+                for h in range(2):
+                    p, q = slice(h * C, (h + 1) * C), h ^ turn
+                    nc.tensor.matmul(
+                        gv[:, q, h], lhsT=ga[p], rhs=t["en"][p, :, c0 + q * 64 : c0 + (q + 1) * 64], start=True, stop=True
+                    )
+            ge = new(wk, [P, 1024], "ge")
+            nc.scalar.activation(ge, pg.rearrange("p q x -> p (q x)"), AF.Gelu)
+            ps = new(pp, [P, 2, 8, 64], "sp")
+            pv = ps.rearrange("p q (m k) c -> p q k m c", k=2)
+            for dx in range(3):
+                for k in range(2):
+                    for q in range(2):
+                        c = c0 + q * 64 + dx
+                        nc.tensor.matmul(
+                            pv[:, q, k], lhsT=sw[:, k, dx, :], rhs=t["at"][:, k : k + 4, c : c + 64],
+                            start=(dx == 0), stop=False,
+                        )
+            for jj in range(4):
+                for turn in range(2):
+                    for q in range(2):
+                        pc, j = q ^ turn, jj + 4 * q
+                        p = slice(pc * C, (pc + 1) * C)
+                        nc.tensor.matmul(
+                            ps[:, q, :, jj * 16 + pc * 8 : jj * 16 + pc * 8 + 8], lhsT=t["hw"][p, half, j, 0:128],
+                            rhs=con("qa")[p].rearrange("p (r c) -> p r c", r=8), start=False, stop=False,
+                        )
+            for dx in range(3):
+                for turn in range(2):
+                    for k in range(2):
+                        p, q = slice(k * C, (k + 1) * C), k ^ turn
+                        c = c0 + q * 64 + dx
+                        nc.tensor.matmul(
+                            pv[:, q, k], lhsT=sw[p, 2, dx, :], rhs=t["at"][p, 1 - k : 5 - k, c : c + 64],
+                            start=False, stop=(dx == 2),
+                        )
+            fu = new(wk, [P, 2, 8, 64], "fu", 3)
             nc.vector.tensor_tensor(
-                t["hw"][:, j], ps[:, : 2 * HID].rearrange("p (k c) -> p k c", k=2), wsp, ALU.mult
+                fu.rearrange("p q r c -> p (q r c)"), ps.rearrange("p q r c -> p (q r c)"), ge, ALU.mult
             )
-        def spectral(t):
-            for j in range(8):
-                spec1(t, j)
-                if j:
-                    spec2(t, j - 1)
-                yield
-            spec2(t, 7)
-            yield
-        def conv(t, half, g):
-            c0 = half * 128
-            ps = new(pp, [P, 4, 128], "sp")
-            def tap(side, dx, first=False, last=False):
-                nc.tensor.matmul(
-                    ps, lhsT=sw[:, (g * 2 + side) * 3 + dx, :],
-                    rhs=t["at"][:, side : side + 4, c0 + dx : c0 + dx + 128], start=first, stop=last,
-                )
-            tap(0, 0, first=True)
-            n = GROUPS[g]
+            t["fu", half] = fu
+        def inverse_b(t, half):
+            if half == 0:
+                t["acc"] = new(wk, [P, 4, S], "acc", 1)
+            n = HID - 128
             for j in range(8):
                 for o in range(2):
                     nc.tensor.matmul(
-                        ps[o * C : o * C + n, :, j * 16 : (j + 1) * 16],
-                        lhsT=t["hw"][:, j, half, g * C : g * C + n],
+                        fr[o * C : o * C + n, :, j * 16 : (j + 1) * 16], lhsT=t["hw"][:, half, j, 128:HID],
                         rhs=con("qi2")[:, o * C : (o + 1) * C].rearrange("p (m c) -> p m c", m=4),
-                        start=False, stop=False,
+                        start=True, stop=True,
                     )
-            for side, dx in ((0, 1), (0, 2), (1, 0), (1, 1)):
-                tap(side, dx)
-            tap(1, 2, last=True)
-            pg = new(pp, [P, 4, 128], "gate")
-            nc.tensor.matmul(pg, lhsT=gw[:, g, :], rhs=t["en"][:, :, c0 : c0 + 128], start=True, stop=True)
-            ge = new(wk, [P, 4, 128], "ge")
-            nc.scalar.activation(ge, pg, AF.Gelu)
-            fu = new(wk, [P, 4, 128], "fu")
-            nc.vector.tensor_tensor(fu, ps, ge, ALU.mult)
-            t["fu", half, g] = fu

━━━━━━━━━━

__What to produce__
Extract the lines above from the one containing "tap(1, 2, last=True)" to the last line, both included, exactly as written.

__Output for this exercise__
-            tap(1, 2, last=True)
-            pg = new(pp, [P, 4, 128], "gate")
-            nc.tensor.matmul(pg, lhsT=gw[:, g, :], rhs=t["en"][:, :, c0 : c0 + 128], start=True, stop=True)
-            ge = new(wk, [P, 4, 128], "ge")
-            nc.scalar.activation(ge, pg, AF.Gelu)
-            fu = new(wk, [P, 4, 128], "fu")
-            nc.vector.tensor_tensor(fu, ps, ge, ALU.mult)
-            t["fu", half, g] = fu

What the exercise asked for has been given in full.